■ Task statement ■
For the data that follows, report how many lines include the string "releaser", and write the number alone.

◇ ◇ ◇

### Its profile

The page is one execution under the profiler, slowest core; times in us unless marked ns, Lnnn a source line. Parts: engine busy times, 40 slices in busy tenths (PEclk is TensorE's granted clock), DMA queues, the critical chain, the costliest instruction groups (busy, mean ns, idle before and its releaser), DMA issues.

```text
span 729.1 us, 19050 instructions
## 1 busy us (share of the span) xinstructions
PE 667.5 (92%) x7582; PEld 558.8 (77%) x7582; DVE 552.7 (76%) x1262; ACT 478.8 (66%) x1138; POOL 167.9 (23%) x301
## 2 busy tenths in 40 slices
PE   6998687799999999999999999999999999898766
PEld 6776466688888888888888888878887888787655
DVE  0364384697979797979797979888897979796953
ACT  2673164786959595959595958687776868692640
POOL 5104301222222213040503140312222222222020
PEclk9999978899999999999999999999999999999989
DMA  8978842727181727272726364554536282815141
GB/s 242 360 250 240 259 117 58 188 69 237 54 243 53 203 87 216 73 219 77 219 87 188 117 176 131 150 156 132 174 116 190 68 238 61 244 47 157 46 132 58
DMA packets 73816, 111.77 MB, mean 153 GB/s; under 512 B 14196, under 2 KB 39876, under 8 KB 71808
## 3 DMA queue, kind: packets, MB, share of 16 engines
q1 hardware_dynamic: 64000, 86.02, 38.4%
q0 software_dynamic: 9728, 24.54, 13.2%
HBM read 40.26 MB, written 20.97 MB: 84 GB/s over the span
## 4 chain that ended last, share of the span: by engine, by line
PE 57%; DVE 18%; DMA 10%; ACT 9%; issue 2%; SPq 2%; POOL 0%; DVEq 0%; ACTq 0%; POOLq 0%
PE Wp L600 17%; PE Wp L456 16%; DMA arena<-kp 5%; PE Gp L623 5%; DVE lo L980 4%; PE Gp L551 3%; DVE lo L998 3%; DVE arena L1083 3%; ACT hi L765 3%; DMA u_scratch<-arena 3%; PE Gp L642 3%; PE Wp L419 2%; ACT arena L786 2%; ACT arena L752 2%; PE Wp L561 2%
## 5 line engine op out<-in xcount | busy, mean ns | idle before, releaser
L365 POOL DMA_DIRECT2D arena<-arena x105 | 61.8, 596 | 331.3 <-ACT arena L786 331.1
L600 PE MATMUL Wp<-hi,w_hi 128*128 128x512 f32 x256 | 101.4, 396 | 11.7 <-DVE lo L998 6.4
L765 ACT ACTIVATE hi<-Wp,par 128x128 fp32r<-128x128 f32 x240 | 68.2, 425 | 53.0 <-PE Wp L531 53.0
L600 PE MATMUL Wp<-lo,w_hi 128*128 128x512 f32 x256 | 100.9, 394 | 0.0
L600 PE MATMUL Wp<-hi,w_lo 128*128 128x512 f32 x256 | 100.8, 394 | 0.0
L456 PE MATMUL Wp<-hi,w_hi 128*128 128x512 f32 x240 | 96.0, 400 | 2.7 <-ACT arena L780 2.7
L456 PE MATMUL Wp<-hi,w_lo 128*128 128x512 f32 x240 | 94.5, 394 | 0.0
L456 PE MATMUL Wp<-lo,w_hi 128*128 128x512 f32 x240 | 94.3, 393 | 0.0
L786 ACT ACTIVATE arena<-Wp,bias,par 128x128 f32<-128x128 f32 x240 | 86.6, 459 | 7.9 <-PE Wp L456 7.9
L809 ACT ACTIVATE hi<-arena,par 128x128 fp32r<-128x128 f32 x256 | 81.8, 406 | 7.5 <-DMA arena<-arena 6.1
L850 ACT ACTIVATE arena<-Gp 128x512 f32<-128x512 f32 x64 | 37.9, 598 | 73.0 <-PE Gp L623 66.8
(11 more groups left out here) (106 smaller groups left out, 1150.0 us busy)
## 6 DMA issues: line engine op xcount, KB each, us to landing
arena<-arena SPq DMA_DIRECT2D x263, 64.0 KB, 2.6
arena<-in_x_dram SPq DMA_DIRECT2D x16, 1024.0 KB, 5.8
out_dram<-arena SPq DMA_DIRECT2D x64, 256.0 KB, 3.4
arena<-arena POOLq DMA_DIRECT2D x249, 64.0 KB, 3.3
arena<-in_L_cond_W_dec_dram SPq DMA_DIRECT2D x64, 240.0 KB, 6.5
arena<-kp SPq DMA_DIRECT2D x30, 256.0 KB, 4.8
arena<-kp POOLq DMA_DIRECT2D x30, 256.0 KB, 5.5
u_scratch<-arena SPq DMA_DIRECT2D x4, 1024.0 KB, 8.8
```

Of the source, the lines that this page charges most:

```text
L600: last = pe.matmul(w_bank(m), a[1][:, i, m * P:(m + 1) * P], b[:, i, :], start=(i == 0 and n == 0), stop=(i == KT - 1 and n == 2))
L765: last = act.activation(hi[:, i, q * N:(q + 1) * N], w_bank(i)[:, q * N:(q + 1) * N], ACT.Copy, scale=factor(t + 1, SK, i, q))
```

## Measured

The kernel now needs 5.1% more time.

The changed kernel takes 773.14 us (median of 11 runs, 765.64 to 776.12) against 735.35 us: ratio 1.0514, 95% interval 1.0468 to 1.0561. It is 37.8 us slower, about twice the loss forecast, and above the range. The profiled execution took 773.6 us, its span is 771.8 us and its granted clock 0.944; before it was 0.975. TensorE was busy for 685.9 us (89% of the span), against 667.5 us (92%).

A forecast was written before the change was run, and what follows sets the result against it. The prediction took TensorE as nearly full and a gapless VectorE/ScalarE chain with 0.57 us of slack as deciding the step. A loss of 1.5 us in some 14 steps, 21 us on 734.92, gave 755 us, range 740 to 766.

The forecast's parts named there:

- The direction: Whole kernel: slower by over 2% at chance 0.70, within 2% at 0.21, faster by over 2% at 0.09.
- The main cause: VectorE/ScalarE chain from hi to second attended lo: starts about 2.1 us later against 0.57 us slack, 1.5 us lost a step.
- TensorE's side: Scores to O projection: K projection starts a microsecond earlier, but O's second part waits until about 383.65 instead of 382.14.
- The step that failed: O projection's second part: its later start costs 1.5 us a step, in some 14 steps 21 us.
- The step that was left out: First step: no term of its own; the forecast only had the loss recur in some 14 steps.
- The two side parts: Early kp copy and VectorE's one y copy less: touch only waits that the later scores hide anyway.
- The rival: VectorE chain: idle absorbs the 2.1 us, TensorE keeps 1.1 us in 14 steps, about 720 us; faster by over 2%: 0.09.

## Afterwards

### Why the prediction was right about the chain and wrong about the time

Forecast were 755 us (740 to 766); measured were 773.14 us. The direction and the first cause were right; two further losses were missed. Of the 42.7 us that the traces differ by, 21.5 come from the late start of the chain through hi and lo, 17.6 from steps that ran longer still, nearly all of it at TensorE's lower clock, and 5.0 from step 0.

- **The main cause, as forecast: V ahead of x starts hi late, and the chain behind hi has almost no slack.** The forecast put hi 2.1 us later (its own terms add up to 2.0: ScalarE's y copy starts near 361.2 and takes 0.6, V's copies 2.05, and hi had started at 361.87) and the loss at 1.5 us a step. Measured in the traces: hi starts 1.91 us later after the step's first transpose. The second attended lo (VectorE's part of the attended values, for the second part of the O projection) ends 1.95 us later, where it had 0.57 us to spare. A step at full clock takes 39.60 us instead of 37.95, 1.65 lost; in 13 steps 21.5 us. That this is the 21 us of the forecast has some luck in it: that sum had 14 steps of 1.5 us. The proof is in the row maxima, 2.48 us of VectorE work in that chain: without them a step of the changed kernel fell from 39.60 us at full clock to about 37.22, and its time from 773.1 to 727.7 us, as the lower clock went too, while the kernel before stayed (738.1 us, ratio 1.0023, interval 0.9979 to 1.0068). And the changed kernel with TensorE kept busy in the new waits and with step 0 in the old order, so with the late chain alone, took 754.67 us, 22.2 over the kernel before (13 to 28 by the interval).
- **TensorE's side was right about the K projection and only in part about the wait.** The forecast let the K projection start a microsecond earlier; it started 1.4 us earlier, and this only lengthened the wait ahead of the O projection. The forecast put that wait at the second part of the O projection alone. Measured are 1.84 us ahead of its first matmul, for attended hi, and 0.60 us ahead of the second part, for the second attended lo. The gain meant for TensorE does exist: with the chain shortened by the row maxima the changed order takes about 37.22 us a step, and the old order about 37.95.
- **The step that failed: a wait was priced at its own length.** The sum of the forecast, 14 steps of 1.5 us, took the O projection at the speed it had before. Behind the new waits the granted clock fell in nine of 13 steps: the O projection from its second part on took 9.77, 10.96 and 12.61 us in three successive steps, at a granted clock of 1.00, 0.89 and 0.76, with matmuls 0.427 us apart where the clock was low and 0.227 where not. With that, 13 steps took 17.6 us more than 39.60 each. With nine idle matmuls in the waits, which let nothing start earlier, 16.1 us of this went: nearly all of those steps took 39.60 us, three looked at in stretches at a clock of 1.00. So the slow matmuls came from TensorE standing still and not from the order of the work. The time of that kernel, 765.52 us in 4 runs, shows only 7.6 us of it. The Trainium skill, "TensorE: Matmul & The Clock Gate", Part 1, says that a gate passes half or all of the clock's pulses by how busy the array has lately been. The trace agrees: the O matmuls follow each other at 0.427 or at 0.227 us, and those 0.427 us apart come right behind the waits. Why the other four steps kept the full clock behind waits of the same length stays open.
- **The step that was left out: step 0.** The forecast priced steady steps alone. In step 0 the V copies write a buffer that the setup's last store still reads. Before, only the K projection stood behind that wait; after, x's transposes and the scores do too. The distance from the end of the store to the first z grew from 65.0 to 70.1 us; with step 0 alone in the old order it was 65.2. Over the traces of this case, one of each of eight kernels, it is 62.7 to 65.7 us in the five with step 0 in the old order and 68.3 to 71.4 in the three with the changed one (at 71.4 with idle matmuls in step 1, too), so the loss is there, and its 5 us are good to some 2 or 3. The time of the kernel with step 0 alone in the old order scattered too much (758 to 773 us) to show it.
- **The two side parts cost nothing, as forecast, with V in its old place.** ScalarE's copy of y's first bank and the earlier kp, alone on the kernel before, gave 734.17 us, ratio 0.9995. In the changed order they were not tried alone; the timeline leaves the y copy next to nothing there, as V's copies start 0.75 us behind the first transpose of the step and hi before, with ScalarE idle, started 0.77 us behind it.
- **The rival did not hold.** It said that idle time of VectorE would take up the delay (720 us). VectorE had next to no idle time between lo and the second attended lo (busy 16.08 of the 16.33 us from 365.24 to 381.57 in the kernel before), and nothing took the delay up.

◇ ◇ ◇

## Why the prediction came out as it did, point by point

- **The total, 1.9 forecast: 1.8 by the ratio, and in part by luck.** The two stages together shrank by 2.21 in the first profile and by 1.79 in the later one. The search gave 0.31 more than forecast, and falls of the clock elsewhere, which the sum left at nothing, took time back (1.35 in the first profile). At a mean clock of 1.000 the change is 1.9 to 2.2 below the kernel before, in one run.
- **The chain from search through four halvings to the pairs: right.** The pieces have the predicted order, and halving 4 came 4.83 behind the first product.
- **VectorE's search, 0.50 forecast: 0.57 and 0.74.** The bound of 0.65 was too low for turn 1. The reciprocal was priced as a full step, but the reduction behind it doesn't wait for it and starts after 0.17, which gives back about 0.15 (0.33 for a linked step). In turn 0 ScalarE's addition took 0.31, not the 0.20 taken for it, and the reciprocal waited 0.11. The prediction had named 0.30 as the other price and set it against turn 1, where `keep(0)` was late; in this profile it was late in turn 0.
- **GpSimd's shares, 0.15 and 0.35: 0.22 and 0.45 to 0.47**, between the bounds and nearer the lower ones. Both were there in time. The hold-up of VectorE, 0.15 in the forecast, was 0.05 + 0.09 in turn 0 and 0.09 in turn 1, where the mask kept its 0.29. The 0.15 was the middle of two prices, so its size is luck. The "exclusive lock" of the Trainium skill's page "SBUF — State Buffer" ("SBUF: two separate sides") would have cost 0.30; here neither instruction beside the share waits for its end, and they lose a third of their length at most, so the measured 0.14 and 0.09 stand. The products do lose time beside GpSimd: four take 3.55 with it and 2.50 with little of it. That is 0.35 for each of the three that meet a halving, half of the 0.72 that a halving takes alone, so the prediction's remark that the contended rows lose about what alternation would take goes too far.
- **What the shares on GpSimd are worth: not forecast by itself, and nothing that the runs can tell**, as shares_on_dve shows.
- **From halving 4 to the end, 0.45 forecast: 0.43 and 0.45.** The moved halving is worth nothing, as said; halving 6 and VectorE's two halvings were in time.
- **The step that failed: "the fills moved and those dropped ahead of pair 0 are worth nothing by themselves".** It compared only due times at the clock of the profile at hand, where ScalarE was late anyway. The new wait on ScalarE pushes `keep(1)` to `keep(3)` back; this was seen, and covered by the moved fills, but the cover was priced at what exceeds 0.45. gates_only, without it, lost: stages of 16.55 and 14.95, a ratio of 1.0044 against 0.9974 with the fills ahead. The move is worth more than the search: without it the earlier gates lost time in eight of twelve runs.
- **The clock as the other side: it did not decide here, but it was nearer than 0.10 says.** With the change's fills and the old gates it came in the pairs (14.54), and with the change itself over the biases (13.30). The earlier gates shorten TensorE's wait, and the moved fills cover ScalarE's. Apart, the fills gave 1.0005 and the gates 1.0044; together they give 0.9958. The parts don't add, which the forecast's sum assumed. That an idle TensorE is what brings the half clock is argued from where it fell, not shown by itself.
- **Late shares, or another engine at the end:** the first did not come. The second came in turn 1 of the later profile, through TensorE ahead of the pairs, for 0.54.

◇ ◇ ◇

■ Answer to this problem ■
2